SLIPPERY 4L advertises Shani Strand's position as bluntly as a custom license plate or tattoo. But very little about her work is straightforward. She has stated her interest in the sociological concepts of "badness" and ungovernability as they relate to Black diasporic communities, and more specifically, the Jamaican diaspora. SLIPPERY 4L is concerned with the porousness and fluidity of borders, and what Strand has called "an uncertainty of place, an instability of geography." Borders, she notes, are intended to maintain the illusion of a place’s stability, its social, legal and economic sovereignty, and thus to make it governable. As communities in diaspora make clear, such fixity is not only illusory but impossible.
"To be ungovernable, or to be bad," Strand has written, "poses a threat to the reproduction of normativity." She observes that, historically, "badness" was often construed as an affiliation of Black people with demonism, as a way of morally justifying the violence of slavery and colonial oppression. In SLIPPERY 4L, angels and demons recur, as does the traditional Caribbean ghost figure of the duppy and the trickster spider Anansi. Strand has often depicted the duppy as a head in a ski-mask, a hybrid of a Halloween ghost and a masked "badman." As theorists such as Obika Gray have written, since the 1970s a "stylized outlawry" has proliferated among disadvantaged groups in Jamaica–and throughout the diaspora–as a means of "challenging the norm of civility and for affirming a racially charged defiance as a new basis for social identity and honor." Strand’s duppies are both victims and antagonists, therefore; transgressive and honorable, living and dead. Slippery characters indeed.

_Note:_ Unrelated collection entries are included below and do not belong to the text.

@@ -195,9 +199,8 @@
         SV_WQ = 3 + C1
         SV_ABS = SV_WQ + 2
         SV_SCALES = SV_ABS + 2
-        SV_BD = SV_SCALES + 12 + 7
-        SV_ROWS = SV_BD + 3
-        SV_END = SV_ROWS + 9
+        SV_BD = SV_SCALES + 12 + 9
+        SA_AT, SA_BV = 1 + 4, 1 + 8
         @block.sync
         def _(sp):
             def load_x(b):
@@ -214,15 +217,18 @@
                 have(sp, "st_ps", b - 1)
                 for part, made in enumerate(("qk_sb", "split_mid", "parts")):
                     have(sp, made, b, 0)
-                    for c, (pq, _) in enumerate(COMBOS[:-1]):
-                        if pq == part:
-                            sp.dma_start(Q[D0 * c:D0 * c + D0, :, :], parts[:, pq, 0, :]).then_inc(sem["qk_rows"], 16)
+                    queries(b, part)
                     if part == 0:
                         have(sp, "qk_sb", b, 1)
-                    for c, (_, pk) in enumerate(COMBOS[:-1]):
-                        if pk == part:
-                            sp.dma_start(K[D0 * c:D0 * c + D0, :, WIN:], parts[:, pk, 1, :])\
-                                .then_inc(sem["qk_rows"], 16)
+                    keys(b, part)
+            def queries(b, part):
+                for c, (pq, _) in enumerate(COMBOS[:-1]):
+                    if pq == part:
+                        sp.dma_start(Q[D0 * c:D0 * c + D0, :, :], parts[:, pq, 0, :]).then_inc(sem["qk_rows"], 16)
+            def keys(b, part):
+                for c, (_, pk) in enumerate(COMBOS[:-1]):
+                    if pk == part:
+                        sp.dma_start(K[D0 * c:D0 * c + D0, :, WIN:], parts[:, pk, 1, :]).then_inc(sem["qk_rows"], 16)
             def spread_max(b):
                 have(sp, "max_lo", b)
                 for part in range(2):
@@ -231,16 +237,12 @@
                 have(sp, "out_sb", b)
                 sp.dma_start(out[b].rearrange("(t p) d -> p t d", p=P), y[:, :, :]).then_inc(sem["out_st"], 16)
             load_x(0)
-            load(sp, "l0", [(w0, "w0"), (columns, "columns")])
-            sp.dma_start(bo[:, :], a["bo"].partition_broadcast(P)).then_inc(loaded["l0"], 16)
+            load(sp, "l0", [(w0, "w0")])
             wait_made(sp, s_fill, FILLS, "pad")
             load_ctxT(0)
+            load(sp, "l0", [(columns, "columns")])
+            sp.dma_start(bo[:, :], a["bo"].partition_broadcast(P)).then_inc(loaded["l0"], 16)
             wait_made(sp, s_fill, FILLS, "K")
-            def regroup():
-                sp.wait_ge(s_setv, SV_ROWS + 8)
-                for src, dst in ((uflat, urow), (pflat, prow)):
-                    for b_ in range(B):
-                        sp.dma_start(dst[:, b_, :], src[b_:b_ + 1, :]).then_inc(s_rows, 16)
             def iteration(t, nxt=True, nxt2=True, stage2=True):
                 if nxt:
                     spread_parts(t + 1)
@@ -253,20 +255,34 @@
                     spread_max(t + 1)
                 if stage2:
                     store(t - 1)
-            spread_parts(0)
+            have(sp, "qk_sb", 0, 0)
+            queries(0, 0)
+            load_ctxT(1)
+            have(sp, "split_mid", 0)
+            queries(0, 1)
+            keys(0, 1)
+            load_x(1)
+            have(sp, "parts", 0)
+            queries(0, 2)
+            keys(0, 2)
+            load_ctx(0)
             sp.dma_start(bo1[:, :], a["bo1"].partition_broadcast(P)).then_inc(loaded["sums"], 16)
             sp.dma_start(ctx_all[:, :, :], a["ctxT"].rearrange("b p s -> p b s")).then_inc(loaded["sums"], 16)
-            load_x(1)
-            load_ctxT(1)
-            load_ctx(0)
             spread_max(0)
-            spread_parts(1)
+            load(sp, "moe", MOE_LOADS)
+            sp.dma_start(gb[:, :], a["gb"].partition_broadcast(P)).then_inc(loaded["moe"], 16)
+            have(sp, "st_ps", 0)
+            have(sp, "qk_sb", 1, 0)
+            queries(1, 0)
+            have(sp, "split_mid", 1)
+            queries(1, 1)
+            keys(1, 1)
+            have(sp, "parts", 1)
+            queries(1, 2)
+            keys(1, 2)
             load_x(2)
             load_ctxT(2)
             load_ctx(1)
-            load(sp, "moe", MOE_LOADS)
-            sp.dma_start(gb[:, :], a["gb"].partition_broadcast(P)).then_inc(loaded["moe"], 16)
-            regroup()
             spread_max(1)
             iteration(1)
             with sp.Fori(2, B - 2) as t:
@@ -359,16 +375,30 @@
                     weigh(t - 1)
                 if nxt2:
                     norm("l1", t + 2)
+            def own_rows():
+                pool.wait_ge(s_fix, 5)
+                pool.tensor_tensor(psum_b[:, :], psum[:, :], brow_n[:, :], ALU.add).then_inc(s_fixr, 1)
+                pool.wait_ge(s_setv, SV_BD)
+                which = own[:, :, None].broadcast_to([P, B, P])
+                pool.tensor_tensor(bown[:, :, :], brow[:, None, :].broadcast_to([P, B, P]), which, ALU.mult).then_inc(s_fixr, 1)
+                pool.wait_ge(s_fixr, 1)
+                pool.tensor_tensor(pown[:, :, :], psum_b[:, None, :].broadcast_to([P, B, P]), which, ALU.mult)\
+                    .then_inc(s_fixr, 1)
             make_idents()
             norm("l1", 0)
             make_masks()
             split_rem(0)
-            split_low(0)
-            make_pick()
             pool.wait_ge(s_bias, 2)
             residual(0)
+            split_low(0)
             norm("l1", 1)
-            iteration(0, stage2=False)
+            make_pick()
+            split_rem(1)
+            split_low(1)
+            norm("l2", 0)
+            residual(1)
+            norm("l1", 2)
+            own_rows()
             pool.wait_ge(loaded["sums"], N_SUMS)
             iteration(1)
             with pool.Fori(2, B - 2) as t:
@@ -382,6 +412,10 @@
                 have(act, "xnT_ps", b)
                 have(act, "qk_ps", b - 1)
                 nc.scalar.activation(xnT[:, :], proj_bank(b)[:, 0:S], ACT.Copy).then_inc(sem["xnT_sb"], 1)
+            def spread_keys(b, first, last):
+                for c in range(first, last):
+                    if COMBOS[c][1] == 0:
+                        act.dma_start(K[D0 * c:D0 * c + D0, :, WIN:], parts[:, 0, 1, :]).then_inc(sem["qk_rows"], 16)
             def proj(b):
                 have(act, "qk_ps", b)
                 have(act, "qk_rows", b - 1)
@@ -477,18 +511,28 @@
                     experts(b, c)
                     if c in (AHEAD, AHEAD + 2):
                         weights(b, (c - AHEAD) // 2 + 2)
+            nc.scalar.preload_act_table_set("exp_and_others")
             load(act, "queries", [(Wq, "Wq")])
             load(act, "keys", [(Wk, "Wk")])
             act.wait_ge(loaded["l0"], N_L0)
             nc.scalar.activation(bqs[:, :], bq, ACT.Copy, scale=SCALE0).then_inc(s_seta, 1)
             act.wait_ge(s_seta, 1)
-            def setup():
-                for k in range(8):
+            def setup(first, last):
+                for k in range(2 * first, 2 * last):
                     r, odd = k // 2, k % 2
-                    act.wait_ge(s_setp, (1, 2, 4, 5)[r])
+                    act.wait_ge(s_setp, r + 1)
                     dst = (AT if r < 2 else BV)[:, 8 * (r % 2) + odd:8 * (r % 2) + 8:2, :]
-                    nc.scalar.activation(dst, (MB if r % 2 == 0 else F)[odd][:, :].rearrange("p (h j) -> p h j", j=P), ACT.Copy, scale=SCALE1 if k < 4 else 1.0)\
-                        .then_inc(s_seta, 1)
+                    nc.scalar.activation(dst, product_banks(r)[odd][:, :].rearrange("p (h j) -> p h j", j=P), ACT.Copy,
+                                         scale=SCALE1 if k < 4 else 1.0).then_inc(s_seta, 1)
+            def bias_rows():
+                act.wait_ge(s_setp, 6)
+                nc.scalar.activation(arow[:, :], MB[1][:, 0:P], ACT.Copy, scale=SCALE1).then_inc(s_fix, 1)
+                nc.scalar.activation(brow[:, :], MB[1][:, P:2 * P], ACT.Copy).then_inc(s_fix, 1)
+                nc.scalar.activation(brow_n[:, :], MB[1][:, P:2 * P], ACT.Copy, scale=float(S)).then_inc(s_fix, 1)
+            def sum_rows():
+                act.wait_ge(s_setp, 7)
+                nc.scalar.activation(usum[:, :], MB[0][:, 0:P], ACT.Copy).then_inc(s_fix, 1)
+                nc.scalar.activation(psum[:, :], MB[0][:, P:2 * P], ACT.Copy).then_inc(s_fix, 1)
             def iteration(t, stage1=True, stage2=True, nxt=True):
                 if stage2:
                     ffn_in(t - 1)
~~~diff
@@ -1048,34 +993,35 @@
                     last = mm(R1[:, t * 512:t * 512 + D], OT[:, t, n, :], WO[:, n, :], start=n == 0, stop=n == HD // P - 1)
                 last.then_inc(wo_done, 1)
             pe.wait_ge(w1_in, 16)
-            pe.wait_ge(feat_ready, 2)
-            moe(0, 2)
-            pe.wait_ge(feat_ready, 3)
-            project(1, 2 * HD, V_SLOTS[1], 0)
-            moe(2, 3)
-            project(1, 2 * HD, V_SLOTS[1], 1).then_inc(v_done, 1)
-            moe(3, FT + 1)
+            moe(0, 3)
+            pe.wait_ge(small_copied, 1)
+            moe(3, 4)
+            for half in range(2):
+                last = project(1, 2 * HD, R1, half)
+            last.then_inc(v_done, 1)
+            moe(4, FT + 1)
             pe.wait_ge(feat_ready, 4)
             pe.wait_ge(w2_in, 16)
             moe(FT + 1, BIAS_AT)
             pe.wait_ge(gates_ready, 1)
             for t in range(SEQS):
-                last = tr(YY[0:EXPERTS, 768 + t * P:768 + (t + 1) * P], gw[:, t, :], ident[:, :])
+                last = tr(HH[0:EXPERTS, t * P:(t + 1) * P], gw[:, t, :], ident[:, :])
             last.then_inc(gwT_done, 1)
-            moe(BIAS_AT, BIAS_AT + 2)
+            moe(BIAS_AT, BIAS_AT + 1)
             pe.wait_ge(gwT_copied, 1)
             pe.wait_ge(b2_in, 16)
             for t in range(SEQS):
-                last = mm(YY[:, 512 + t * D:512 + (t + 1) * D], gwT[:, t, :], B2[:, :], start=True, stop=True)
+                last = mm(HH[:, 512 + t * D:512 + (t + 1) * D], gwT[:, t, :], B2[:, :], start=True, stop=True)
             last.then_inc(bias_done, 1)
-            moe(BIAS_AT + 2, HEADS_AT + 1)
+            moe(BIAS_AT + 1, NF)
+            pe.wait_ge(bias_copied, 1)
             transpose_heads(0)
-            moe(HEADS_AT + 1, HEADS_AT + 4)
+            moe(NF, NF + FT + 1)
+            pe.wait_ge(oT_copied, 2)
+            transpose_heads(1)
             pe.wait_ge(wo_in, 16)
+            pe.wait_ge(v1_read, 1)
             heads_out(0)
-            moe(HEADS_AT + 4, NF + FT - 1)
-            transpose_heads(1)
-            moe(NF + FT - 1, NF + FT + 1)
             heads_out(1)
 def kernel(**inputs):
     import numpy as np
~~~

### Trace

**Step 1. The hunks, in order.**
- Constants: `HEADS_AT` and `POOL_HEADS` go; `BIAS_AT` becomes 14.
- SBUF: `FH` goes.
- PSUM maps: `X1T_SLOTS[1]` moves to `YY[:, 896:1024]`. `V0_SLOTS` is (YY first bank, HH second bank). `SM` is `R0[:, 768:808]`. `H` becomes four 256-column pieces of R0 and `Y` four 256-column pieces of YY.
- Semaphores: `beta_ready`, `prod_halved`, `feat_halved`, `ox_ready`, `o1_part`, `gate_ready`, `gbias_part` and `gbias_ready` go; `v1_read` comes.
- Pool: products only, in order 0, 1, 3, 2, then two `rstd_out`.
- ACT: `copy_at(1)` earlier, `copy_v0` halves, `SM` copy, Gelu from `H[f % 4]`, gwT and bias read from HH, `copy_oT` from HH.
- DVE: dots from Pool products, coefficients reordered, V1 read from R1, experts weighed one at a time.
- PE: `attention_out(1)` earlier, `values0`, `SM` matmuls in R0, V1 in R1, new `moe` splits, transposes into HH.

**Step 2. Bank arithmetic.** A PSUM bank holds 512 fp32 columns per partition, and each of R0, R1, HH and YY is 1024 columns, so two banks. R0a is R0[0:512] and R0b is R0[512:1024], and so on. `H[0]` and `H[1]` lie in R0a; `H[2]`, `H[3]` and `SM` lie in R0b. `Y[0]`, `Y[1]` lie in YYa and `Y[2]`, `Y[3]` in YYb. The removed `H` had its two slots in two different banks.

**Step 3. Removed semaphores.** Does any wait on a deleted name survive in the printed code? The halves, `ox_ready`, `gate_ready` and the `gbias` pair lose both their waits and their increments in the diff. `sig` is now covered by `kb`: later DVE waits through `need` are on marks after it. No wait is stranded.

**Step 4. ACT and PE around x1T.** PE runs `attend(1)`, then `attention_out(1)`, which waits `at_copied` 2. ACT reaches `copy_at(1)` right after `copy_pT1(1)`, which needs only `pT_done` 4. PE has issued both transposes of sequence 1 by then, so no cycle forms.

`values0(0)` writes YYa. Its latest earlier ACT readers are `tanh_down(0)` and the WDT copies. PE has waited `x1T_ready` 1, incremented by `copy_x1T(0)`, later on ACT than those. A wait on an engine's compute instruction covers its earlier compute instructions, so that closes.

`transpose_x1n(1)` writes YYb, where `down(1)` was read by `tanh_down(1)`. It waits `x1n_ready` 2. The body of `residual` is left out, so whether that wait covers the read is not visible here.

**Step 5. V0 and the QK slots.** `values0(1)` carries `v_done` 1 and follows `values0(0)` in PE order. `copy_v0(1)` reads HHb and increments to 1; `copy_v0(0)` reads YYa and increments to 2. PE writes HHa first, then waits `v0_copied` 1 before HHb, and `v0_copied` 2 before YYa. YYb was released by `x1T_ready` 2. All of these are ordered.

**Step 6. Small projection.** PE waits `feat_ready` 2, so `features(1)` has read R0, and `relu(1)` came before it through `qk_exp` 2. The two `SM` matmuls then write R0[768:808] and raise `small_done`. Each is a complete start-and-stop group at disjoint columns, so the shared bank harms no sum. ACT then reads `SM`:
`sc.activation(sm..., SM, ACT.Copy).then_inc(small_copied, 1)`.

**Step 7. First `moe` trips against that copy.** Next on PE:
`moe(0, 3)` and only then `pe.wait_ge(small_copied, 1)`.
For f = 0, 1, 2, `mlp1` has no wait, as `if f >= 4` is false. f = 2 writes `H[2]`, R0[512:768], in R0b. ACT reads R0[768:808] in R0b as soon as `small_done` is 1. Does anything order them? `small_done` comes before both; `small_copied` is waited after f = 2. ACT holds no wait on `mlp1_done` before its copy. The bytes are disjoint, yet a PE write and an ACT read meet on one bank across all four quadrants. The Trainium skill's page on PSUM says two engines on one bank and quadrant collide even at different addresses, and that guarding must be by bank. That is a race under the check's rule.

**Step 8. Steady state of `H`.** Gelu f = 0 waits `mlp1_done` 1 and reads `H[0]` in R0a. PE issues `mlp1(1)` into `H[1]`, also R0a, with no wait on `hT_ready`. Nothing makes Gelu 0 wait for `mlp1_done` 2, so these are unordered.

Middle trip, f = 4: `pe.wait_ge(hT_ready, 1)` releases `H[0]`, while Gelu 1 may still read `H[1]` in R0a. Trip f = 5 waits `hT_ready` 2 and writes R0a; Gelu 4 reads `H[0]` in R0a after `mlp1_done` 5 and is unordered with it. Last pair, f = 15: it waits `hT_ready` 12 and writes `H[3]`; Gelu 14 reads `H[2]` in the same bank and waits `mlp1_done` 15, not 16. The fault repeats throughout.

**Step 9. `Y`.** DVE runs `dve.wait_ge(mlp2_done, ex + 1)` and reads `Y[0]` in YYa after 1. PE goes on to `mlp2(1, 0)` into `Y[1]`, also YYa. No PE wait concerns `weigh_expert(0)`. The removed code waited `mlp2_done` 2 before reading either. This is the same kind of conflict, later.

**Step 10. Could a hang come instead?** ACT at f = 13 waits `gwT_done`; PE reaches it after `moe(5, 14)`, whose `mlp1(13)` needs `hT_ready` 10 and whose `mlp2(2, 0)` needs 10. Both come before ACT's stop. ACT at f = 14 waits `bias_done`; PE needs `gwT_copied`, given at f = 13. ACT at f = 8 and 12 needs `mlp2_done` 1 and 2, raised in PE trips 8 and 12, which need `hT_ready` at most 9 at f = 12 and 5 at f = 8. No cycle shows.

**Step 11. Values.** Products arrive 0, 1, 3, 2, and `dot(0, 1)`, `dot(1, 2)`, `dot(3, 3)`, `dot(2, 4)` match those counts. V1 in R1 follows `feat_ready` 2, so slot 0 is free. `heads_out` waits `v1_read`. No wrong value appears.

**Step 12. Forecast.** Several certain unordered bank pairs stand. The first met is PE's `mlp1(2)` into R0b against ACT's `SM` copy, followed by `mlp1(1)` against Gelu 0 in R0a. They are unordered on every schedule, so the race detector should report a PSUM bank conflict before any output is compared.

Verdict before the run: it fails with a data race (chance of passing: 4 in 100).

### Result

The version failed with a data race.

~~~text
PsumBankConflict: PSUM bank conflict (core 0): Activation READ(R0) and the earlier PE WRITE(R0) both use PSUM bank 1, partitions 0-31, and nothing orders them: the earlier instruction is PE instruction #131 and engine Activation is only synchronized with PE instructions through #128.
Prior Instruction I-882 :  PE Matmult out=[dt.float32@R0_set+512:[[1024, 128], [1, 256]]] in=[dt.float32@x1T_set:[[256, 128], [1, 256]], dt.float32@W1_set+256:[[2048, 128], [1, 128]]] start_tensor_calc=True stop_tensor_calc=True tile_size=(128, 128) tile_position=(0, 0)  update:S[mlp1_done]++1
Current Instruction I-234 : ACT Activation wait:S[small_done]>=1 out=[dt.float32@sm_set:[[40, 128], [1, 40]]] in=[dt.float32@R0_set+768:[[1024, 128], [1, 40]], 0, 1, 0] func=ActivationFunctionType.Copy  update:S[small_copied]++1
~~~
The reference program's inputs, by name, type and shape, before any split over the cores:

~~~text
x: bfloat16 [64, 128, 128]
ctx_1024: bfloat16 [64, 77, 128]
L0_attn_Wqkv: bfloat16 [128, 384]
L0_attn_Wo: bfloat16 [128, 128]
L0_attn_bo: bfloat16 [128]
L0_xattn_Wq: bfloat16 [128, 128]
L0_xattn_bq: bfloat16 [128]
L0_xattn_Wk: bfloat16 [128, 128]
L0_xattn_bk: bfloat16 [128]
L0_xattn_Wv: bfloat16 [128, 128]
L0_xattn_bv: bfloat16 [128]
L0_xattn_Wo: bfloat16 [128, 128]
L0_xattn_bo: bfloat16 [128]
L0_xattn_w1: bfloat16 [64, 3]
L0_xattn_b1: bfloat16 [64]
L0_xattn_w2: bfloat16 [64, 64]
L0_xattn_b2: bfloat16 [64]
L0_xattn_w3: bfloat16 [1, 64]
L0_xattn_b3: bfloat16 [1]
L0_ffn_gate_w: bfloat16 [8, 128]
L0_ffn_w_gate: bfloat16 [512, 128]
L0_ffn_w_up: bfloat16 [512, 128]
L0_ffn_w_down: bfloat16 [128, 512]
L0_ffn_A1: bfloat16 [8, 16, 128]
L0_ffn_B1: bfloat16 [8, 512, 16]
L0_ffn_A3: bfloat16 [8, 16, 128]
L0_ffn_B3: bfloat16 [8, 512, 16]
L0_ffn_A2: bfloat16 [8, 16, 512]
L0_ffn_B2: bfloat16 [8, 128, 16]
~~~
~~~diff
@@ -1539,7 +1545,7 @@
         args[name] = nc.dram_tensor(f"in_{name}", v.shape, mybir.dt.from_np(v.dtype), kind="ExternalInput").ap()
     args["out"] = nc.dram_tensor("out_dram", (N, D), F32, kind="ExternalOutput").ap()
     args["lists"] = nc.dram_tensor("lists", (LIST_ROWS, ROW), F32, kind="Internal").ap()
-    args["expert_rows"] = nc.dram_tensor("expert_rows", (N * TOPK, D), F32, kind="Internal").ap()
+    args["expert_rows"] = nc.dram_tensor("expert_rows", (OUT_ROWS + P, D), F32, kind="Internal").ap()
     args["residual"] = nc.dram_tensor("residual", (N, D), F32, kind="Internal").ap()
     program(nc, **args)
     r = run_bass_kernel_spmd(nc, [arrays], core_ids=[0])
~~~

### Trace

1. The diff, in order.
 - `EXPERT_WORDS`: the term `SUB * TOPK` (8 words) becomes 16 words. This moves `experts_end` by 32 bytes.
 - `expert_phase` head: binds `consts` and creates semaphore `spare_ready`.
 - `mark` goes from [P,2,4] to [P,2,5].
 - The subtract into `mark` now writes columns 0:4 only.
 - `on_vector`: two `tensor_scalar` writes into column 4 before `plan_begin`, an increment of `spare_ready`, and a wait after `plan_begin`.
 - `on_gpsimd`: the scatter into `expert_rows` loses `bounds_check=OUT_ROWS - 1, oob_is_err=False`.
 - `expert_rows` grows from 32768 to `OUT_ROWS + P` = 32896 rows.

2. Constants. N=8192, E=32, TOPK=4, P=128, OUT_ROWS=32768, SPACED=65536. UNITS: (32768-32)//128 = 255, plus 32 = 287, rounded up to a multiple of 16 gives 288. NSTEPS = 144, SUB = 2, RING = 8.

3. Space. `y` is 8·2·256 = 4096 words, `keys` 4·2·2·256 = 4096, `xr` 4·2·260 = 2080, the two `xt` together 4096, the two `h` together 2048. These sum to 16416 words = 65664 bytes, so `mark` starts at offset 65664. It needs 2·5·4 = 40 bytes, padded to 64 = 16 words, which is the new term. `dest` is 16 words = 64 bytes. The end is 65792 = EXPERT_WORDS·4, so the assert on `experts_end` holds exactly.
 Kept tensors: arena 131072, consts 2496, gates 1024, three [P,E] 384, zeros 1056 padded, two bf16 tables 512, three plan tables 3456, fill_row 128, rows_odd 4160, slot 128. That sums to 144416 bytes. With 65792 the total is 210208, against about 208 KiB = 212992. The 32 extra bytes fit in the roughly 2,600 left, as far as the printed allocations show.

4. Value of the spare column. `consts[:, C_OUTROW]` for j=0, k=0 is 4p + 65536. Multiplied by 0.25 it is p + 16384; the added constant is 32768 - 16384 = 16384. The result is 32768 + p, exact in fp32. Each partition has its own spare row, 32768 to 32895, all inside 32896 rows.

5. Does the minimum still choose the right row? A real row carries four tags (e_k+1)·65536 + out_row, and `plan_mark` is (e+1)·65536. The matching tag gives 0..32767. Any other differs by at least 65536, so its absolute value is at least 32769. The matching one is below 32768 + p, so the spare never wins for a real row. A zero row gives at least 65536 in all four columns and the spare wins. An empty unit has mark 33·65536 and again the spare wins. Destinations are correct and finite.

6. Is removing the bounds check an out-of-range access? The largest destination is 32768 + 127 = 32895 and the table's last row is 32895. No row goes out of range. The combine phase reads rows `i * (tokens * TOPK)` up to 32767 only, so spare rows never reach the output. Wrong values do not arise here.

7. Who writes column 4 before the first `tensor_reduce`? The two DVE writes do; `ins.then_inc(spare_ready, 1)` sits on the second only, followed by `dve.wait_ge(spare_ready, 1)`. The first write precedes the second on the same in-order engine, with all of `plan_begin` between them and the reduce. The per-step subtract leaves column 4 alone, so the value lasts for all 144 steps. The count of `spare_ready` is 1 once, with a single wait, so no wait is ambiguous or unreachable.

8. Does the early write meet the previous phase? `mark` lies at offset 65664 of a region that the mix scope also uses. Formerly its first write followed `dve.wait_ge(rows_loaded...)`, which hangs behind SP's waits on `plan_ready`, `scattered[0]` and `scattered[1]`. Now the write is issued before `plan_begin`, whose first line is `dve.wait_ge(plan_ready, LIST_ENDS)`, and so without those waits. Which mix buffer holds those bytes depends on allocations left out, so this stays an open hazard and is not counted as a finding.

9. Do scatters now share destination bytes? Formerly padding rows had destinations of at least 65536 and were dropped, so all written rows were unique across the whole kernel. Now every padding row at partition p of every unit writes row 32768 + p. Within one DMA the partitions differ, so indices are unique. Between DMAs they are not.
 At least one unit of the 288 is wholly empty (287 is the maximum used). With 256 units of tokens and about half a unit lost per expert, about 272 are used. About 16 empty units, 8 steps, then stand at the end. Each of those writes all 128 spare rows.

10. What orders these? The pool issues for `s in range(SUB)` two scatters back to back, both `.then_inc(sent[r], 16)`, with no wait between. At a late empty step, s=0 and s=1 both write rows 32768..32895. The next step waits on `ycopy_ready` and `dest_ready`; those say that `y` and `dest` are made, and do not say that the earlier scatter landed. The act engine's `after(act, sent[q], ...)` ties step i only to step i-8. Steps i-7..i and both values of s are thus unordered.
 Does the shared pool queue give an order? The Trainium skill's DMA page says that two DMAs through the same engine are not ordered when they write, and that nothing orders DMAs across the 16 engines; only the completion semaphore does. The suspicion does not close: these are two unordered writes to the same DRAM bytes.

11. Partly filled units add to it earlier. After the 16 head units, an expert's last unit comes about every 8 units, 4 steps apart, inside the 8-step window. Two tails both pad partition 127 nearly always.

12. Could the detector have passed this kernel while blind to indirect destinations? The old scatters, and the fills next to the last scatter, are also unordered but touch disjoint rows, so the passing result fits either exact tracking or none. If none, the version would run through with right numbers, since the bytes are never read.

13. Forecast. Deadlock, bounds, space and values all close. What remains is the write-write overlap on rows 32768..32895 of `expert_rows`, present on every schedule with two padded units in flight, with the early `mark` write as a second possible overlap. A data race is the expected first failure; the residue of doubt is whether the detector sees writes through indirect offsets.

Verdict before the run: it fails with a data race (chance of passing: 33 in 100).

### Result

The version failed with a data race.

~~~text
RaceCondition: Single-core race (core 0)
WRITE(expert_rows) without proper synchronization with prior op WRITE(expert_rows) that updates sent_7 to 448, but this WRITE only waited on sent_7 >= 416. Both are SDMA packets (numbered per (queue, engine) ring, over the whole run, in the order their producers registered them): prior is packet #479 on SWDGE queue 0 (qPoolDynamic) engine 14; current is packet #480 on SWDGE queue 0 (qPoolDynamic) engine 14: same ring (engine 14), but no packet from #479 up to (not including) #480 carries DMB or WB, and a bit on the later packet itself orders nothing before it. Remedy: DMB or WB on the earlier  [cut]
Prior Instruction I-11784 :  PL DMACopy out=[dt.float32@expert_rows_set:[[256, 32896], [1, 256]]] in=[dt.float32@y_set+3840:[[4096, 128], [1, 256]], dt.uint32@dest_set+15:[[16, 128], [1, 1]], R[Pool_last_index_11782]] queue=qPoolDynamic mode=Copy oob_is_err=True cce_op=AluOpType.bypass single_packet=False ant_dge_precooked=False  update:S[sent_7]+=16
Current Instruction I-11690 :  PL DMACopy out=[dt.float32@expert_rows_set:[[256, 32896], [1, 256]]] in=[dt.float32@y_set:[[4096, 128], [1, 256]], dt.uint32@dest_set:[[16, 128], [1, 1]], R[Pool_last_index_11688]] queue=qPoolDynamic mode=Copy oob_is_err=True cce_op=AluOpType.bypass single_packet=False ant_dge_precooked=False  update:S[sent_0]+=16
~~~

Slippery too is Anansi, the spider who is known for his cunning and wit, the mischievous antagonist who became a symbol of resistance and survival among enslaved communities. Anansi's web appears in Strand's sculpture 'Cuz it Feels Good, rendered in the metal rebar grill within a painted table. The web, here, is a trap but also a support structure, a home; the artist notes how nationalism and citizenship "are a form of entrapment," a status that attracts and then ensnares its subjects in a system of exploitation and subjugation, enforced by borders. Another rebar work in this exhibition, An Over Representation of Sovereignty, is a functional ladder leant against a wall: an escape strategy from the architectural, aesthetic or philosophical boundaries of the gallery. It offers no real escape, of course. On the other side of the wall is only another part of the gallery, another side of the same coin.